Michelle had allowed the digging of a hole beyond the teak decking that separated the lawn from the big bed where, when spring came, mail-order blooms would be planted. There were limits — even to honouring the dead. The son placed the film canister in the moist, friable earth — then the father covered it. Short of digging up the other book — the one the dead cabbie swore he'd buried there — this was what they both felt he probably would have wanted. Michelle stayed inside. She sat at the kitchen worktop, coffee cup cold on the marble slab, her fists ground so hard into her eye sockets that a belated eternity ring Cal had given her drew blood.

Carl didn't feel Dave's presence in the sigh of the autumnal wind through alder, birch or poplar. The London that spread out below them might have been impressive to a visitor — to a native it was mundane. Later father and son went out, the two intent on escaping the bad vibe.
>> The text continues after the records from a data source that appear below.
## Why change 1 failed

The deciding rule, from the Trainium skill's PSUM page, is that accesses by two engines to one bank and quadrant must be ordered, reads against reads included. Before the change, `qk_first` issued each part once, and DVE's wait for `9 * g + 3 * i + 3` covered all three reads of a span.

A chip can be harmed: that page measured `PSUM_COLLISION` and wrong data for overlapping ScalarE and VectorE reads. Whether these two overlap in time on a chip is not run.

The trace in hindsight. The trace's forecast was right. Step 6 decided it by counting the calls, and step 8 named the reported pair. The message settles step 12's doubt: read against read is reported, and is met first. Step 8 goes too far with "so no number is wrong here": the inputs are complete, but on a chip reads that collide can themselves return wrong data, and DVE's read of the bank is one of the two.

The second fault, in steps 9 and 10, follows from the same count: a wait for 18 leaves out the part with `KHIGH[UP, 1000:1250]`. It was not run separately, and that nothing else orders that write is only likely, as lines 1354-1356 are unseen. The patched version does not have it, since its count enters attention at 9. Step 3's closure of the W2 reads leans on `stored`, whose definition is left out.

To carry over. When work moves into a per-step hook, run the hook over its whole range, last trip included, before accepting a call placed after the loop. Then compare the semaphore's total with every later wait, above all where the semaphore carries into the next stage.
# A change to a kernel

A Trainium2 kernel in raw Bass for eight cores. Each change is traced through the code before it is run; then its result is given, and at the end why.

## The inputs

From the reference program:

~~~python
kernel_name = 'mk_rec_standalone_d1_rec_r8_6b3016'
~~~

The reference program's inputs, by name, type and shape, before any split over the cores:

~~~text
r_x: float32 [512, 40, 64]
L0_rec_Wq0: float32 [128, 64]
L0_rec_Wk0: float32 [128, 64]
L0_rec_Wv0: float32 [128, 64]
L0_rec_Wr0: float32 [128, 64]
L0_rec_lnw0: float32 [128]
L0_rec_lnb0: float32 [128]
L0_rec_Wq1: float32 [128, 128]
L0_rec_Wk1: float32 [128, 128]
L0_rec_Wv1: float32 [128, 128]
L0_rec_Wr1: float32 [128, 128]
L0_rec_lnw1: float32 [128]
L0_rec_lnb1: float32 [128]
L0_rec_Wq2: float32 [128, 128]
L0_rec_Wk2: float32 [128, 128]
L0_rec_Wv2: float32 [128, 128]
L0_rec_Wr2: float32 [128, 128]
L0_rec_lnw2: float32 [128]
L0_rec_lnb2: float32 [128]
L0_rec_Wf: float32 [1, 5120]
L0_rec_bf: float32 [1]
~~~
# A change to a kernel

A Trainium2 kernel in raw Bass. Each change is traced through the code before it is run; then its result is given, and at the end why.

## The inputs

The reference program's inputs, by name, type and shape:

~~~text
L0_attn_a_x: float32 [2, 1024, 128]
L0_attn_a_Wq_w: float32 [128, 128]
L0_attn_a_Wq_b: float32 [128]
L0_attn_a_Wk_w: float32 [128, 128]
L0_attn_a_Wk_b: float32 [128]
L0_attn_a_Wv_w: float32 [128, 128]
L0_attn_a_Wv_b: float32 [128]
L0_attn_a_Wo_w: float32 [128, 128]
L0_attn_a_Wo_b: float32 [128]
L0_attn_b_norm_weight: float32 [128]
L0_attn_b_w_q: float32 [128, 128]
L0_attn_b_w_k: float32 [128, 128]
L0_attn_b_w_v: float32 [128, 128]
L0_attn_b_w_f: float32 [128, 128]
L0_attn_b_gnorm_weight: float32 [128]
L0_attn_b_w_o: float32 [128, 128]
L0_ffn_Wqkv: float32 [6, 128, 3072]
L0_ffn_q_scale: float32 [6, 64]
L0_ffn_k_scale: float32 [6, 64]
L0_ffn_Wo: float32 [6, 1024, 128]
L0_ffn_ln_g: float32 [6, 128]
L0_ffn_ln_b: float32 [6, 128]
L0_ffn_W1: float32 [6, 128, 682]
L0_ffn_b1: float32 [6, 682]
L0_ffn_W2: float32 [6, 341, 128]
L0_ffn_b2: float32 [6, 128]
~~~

There in the road, pulled over to the kerb, was a Knowledge Boy on a scooter; or rather, a Knowledge Man, because when he pushed his full-face crash helmet up on his head to speak to them Carl saw that he was older than Dave would have been — had he lived — for another decade. 'Oi, guv,' he said, addressing Cal, 'can I get froo to Well Walk dahn vis way?' Cal looked uncomprehending — but Carl, whose Knowledge was far fresher, patiently explained to the sad old loser that he'd have to work his way back round via New End and Christ Church Hill. 'Ve streets on vis manna iss awl tangled up lyke bluddë spaghetti,' the wizened Knowledge Boy said, before he farted off on his bike.